Cylc8 migration issues

Here’s a simple example that runs one local background task, followed by one remote background task on a platform that does not see the same filesystem:

# flow.cylc
[scheduling]
    [[graph]]
        R1 = "foo => bar"
[runtime]
   [[root]]
      script = "echo Hello World"
   [[foo]]  # local task
   [[bar]]  # remote task
      platform = my_remote

The remote job platform definition:

# global.cylc
[platforms]
    [[my_remote]]
        hosts = head1
        install target = head1  # (if omitted, this defaults to the platform name)

On running this:

$ cylc vip --no-detach --no-timestamp 

-> $ cylc validate /home/oliverh/cylc-src/gug
Valid for cylc-8.3.0.dev
-> $ cylc install /home/oliverh/cylc-src/gug
INSTALLED gug/run4 from /home/oliverh/cylc-src/gug
-> $ cylc play --no-detach --no-timestamp gug/run4

 ▪ ■  Cylc Workflow Engine 8.3.0.dev
 ██   Copyright (C) 2008-2023 NIWA
▝▘    & British Crown (Met Office) & Contributors

INFO - Extracting job.sh to /home/oliverh/cylc-run/gug/run4/.service/etc/job.sh
INFO - Workflow: gug/run4
INFO - Scheduler: url=tcp://NIWA-1022450.niwa.local:43026 pid=6938
INFO - Workflow publisher: url=tcp://NIWA-1022450.niwa.local:43044
INFO - Run: (re)start number=1, log rollover=1
INFO - Cylc version: 8.3.0.dev
INFO - Run mode: live
INFO - Initial point: 1
INFO - Final point: 1
INFO - Cold start from 1
INFO - New flow: 1 (original flow from 1) 2023-08-29 15:17:07
INFO - [1/foo waiting(runahead) job:00 flows:1] => waiting
INFO - [1/foo waiting job:00 flows:1] => waiting(queued)
INFO - [1/foo waiting(queued) job:00 flows:1] => waiting
INFO - [1/foo waiting job:01 flows:1] => preparing
INFO - [1/foo preparing job:01 flows:1] submitted to localhost:background[6958]
INFO - [1/foo preparing job:01 flows:1] => submitted
INFO - [1/foo submitted job:01 flows:1] health: submission timeout=None, polling intervals=PT15M,...
INFO - [1/foo submitted job:01 flows:1] => running
INFO - [1/foo running job:01 flows:1] health: execution timeout=None, polling intervals=PT15M,...
INFO - [1/foo running job:01 flows:1] => succeeded
INFO - [1/bar waiting(runahead) job:00 flows:1] => waiting
INFO - [1/bar waiting job:00 flows:1] => waiting(queued)
INFO - [1/bar waiting(queued) job:00 flows:1] => waiting
INFO - [1/bar waiting job:01 flows:1] => preparing
>>> INFO - platform: my_remote - remote init (on head1)
>>> INFO - platform: my_remote - remote file install (on head1)
>>> INFO - platform: my_remote - remote file install complete
INFO - [1/bar preparing job:01 flows:1] submitted to my_remote:background[386]
INFO - [1/bar preparing job:01 flows:1] => submitted
INFO - [1/bar submitted job:01 flows:1] health: submission timeout=None, polling intervals=PT15M,...
INFO - [1/bar submitted job:01 flows:1] => running
INFO - [1/bar running job:01 flows:1] health: execution timeout=None, polling intervals=PT15M,...
INFO - [1/bar running job:01 flows:1] => succeeded
INFO - Workflow shutting down - AUTOMATIC
INFO - platform: my_remote - remote tidy (on head1)
INFO - DONE

In the transcript above I’ve highlighted remote platform initialization with >>>. This should happen the first time the scheduler runs a task on the remote, if it has a different install target (i.e., if it does not see the same filesystem as the scheduler).

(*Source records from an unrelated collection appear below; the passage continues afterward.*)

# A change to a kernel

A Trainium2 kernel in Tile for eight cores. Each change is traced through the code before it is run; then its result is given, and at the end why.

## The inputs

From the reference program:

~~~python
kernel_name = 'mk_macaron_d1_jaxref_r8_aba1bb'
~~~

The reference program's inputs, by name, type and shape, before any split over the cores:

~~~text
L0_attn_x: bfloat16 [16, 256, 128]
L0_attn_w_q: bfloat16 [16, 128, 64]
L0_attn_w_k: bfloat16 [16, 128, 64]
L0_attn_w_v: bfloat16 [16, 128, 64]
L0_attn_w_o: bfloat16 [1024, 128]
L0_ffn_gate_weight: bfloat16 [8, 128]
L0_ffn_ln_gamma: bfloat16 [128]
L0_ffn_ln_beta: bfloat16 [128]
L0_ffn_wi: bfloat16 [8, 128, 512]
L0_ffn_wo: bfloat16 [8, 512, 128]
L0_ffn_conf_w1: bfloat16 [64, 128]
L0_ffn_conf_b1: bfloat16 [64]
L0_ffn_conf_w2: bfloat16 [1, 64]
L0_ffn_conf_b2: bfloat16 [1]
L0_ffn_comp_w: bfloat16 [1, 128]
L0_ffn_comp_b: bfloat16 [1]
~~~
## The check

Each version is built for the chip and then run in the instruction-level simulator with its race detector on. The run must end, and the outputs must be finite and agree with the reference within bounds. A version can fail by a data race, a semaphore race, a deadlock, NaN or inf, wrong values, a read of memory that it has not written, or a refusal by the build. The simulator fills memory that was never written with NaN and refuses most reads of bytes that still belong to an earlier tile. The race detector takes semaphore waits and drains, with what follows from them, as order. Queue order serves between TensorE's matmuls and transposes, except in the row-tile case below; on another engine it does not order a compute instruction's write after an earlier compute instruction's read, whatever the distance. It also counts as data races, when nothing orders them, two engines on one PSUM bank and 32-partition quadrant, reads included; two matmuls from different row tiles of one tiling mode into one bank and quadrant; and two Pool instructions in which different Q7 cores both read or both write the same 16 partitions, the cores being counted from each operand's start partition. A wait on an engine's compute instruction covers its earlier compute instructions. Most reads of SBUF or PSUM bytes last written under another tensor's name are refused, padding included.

If I screw up the platform definition by adding install target = localhost, then:

  • I will not see the remote initialization lines in the scheduler log
  • the remote task will appear to hang in the scheduler - the job can’t communicate its status back because the remote platform wasn’t initialized for the workflow
  • the remote job error log shows:
$ cylc log -f e gug//1/bar
/other/cylc-run/gug/run2/log/job/1/bar/01/job: line 45: /root/cylc-run/gug/run2/.service/etc/job.sh: No such file or directory
/other/cylc-run/gug/run2/log/job/1/bar/01/job: line 46: cylc__job__main: command not found

Which looks suspiciously like your problem!